If the parametric and linear fits agree, the flags point back at the model itself: widen or restructure the basis (Building bases) and re-run sparsify_force().

When data is plentiful, a suspected bias floor can also be confirmed with an explicit train/test split — coll.split_time(0.8) + inf.holdout_score(test), and assess(inf, data=test) for held-out diagnostics. This is a side feature: the predicted error and this suite cost no data, which is SFI’s preferred, data-efficient route.

Classifying overdamped vs. underdamped dynamics

Note

This classifier is experimental — the discriminator and verdict thresholds may still change, and the "inconclusive" band is deliberately conservative.

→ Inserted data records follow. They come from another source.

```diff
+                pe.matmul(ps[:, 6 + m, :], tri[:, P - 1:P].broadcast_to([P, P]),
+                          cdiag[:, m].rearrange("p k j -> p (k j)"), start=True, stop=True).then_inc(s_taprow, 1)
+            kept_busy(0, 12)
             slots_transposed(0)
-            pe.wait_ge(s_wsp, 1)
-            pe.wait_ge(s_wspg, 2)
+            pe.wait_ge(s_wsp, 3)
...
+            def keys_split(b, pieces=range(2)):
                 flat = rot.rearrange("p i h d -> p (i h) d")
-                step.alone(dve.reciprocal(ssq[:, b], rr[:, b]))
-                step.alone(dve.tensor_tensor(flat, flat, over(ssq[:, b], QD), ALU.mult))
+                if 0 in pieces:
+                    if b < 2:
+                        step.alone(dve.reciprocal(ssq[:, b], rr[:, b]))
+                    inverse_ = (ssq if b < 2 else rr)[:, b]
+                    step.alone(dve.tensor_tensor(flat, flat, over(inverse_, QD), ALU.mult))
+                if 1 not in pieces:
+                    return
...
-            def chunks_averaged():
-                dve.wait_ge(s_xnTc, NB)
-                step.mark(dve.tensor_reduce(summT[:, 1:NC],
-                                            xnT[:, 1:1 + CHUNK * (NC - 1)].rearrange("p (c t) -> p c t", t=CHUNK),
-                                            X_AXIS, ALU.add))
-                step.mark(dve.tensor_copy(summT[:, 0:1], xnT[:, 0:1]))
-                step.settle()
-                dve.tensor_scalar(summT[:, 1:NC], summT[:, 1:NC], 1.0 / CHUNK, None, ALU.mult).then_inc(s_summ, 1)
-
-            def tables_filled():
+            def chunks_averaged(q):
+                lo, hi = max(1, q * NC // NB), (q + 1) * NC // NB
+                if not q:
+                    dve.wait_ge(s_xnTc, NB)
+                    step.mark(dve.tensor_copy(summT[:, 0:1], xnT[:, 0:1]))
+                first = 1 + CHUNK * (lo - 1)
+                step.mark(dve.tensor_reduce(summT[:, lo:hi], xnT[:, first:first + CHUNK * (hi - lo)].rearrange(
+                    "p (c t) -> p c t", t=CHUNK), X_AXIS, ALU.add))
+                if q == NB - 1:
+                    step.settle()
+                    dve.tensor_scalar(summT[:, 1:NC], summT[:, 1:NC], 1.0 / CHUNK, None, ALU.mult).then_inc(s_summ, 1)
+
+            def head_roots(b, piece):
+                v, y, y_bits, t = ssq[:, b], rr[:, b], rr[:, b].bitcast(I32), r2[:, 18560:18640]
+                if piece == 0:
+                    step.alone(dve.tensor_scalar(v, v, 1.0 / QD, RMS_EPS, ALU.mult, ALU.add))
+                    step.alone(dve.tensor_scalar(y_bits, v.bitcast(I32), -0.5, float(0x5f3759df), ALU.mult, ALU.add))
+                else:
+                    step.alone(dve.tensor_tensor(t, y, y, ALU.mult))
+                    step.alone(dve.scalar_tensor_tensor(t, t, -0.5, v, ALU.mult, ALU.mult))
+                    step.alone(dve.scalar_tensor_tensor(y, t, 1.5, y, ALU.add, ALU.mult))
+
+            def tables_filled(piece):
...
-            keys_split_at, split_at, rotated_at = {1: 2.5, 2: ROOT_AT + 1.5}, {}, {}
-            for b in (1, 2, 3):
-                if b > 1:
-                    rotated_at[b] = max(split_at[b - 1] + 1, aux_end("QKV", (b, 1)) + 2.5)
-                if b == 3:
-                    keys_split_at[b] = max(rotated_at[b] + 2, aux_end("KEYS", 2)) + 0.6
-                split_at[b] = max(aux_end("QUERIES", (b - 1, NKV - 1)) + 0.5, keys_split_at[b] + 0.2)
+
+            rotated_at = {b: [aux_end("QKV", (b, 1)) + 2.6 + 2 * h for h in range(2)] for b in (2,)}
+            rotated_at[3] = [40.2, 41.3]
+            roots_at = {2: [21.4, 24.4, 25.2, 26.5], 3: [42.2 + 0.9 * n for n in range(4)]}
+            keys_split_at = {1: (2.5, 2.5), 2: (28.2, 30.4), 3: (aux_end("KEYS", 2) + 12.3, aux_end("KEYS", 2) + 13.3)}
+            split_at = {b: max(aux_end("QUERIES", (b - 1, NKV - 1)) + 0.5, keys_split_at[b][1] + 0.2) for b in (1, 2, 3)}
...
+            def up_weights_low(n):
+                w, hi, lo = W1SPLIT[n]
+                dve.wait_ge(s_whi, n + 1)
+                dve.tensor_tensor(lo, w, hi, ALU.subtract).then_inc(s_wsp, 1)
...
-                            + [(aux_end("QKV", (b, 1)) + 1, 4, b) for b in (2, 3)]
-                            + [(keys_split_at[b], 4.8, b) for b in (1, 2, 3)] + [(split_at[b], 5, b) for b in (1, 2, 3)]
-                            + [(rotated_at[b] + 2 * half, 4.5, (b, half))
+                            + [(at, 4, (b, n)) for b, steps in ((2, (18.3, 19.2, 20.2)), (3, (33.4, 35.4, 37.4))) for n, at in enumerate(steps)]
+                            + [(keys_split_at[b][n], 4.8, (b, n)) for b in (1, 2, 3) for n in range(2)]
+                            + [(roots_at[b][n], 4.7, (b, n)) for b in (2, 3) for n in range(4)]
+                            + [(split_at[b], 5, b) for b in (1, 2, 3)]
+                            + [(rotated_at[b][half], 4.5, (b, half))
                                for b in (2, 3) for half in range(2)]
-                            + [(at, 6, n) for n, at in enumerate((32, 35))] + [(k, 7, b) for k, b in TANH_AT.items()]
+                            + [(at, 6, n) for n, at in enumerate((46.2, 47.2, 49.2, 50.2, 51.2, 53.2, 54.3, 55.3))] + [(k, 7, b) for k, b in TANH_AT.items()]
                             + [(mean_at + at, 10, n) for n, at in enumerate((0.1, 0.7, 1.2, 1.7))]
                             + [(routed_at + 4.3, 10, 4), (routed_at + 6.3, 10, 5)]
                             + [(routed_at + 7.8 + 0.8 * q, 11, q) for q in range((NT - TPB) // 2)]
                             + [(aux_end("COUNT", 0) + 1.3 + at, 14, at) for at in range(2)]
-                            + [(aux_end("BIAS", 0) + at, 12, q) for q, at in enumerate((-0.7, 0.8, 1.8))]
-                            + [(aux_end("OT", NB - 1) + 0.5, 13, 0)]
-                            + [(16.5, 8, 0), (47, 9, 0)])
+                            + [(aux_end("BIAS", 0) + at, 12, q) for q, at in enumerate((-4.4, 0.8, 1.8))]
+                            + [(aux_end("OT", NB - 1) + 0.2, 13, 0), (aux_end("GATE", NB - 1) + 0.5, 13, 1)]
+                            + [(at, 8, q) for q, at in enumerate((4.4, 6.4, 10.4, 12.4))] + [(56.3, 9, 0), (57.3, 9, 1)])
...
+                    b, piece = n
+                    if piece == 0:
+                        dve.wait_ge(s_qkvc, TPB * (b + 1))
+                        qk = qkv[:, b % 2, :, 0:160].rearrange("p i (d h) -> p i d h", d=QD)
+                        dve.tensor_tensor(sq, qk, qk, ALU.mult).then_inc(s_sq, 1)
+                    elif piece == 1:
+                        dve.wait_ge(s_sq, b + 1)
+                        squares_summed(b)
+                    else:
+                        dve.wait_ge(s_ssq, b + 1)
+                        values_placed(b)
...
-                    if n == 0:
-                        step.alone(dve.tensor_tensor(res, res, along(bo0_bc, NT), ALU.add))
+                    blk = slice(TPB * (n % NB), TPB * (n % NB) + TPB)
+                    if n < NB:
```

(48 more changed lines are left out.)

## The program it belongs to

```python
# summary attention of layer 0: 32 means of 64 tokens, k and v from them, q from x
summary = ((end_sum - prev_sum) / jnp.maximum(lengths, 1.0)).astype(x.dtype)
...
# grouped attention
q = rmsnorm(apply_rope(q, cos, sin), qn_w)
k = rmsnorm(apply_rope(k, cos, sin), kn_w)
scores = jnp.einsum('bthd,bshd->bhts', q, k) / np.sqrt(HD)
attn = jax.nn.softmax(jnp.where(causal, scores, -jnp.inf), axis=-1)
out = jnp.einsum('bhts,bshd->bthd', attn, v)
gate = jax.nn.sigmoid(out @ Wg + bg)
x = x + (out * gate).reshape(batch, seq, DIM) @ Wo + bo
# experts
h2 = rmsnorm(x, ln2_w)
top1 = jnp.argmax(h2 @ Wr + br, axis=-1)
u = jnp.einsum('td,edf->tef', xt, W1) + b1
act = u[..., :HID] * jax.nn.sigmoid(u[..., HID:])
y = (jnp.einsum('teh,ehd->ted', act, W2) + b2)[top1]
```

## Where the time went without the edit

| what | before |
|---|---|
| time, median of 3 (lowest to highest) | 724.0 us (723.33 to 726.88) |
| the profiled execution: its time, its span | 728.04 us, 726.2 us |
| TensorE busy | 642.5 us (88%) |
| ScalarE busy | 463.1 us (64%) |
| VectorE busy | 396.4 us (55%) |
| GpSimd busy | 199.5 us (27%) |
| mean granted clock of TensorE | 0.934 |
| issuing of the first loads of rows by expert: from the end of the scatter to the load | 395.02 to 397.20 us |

Before choosing an inference engine you can ask the data which regime it is in. classify_dynamics() (experimental) reads raw positions and returns an "OD" / "UD" / "inconclusive" verdict, robust to high localization noise and coarse sampling:

from SFI import classify_dynamics
from SFI.diagnostics import plot_dynamics_order

report = classify_dynamics(collection)
report.print_summary()        # verdict + tau_v, sigma, D, AICc, scaling slope
plot_dynamics_order(report)   # rho2(dt) and apparent-KE scaling panels

The discriminator is the lag-resolved displacement covariance \(C_k=\langle\Delta x_t\cdot\Delta x_{t+k}\rangle\). White localization noise touches only \(C_0\) and \(C_1\), so lag-2 statistics are measurement-noise-immune; scanning \(\Delta t\) separates the overdamped force confound (which vanishes as \(\Delta t\to0\)) from genuine momentum persistence (which saturates). The verdict combines a model-free scaling test, a parametric fit of the diffusion + inertia + localization covariance model (recovering the momentum relaxation time \(\tau_v\)), and an overdamped-fit residual-autocorrelation cross-check. At coarse sampling (\(\gamma\,\Delta t\gtrsim1\)) momentum is unresolved and the verdict is "inconclusive" by design. The method assumes white localization noise; strong memory (a generalized-Langevin / viscoelastic bath) can also produce velocity persistence and is out of scope. A worked example ships in the gallery (Overdamped or underdamped? Classifying dynamics from data).

References

Ljung & Box (1978); Diebold, Gunther & Tay (1998).